Travessia foi inaugurada pelo governador Leonel Brizola. Paralela à Alberto Pasqualini, ponte Léo Guedes tem fluxo de 10 mil veículos/dia | Foto: CARLOS QUEIROZ / ESPECIAL / CP

Travessia foi inaugurada pelo governador Leonel Brizola. Paralela à Alberto Pasqualini, ponte Léo Guedes tem fluxo de 10 mil veículos/dia
Crédito: CARLOS QUEIROZ / ESPECIAL / CP

LUCIARA SCHNEID
luciara@correiodopovo.com.br

A ponte Alberto Pasqualini, na BR 392, antiga ligação entre Pelotas e Rio Grande, hoje desativada, teve seu futuro definido pelo Departamento Nacional de Infra-Estrutura de Transportes (Dnit). Após a contratação de empresa para realizar avaliação da estrutura, sem uso há cerca de três décadas, foi confirmada a possibilidade de desenvolver reforço na construção e promover a restauração da ponte, inaugurada em julho de 1963. Edificada ao seu lado no ano de 1974, a ponte Léo Guedes é a atual via pela qual ocorre o deslocamento diário de aproximadamente 10 mil veículos sobre o canal São Gonçalo.
Com a confirmação da duplicação da BR 392, restava ainda definir o trabalho a ser feito no trecho, que poderia gerar problemas de fluxo ao trânsito caso não fosse adaptado. As opções seriam a restauração da Alberto Pasqualini ou, em caso de impossibilidade, a construção de uma nova ponte.
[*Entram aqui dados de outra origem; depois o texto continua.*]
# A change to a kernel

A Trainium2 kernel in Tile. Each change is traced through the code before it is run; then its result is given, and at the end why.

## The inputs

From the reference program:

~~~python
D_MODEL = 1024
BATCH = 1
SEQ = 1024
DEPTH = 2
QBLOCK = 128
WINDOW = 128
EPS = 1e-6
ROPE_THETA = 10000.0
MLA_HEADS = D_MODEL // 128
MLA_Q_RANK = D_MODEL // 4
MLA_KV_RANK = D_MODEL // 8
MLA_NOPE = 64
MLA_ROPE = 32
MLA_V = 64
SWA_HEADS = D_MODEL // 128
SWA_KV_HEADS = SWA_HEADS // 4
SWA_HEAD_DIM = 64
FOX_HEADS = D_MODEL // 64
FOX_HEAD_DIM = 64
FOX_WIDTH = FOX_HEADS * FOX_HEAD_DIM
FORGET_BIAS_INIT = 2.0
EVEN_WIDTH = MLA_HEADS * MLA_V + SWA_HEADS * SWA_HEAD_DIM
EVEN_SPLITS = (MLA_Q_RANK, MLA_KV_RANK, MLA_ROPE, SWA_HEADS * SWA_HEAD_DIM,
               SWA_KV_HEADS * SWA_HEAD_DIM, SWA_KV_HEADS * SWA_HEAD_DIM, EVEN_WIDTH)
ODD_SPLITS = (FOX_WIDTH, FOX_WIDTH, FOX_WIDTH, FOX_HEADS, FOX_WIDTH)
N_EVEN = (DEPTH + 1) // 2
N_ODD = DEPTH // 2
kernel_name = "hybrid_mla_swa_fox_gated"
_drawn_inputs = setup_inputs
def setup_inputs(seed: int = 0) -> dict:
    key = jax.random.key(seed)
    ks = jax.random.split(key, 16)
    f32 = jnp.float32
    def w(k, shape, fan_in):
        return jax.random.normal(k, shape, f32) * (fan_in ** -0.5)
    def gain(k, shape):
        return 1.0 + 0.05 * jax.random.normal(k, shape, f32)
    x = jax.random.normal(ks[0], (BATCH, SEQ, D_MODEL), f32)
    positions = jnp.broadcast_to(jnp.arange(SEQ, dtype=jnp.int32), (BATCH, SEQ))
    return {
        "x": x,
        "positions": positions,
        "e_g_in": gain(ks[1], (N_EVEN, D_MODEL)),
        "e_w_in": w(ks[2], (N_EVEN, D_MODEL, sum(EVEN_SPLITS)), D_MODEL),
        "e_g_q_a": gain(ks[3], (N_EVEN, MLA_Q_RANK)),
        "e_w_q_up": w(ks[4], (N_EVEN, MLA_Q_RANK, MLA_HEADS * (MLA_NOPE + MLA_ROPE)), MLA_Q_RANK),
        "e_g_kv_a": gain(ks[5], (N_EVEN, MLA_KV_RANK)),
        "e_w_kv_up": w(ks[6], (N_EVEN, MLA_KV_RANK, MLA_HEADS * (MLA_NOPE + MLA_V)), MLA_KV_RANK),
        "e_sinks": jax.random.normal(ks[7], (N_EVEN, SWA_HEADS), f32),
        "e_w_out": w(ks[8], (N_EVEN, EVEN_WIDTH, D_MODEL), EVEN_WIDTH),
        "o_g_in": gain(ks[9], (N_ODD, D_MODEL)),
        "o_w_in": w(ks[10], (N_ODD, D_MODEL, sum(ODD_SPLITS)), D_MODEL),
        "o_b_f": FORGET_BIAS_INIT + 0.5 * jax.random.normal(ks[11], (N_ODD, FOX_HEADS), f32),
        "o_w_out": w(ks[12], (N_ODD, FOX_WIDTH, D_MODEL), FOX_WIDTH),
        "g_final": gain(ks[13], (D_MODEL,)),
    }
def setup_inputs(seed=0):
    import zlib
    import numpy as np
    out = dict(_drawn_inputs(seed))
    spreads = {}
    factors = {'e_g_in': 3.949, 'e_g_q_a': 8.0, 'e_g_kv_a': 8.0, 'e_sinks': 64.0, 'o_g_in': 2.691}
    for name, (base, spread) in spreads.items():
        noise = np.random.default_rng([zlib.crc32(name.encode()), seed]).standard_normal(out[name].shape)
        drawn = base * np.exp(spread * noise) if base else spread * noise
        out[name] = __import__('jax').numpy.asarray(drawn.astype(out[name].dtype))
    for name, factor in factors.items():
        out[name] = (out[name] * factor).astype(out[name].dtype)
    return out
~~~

De acordo com o superintendente regional do Dnit, Vladimir Casa, foram feitas medições e testes que determinaram a capacidade de reestruturação da ponte. ''Será feito reforço estrutural completo, inclusive com o alargamento da ponte, pois a construção atual é muito estreita'', afirmou.
O superintendente informou, no entanto, que ainda não ficou definido como será realizada a obra de restauro, mas confirmou que ela será feita durante a duplicação da BR. A revitalização da ponte é avaliada positivamente também por Rui Klein, gerente de engenharia da Ecosul, concessionária responsável pela manutenção da pista. ''Vai trazer mais segurança e conforto ao trânsito'', disse o engenheiro. ''Se não fosse feito o restauro, a ponte se tornaria um gargalo ao trânsito. Seria um contrassenso não recuperá-la, já que a BR será duplicada e o perímetro urbano de Pelotas também'', diz.
Na década de 1960, o extinto Departamento Nacional de Estradas de Rodagem deu início à construção da ligação entre Pelotas e Rio Grande sobre o canal São Gonçalo. A ponte, batizada com o nome do político Alberto Pasqualini, foi inaugurada em julho de 1963 pelo então governador Leonel Brizola e, a partir de então, passou a colaborar com o transporte de cargas entre os municípios.
Caminhões maiores passaram a trafegar, na década de 1970, pela ponte com cargas que excediam a capacidade para qual a estrutura foi projetada. Fissuras e deficiências na construção tornaram-se evidentes e, em junho de 1974, a Alberto Pasqualini foi interditada. Hoje, a ponte é utilizada por pedestres, ciclistas, skatistas, pescadores e eventualmente por praticantes de esportes radicais como rapel e pêndulo.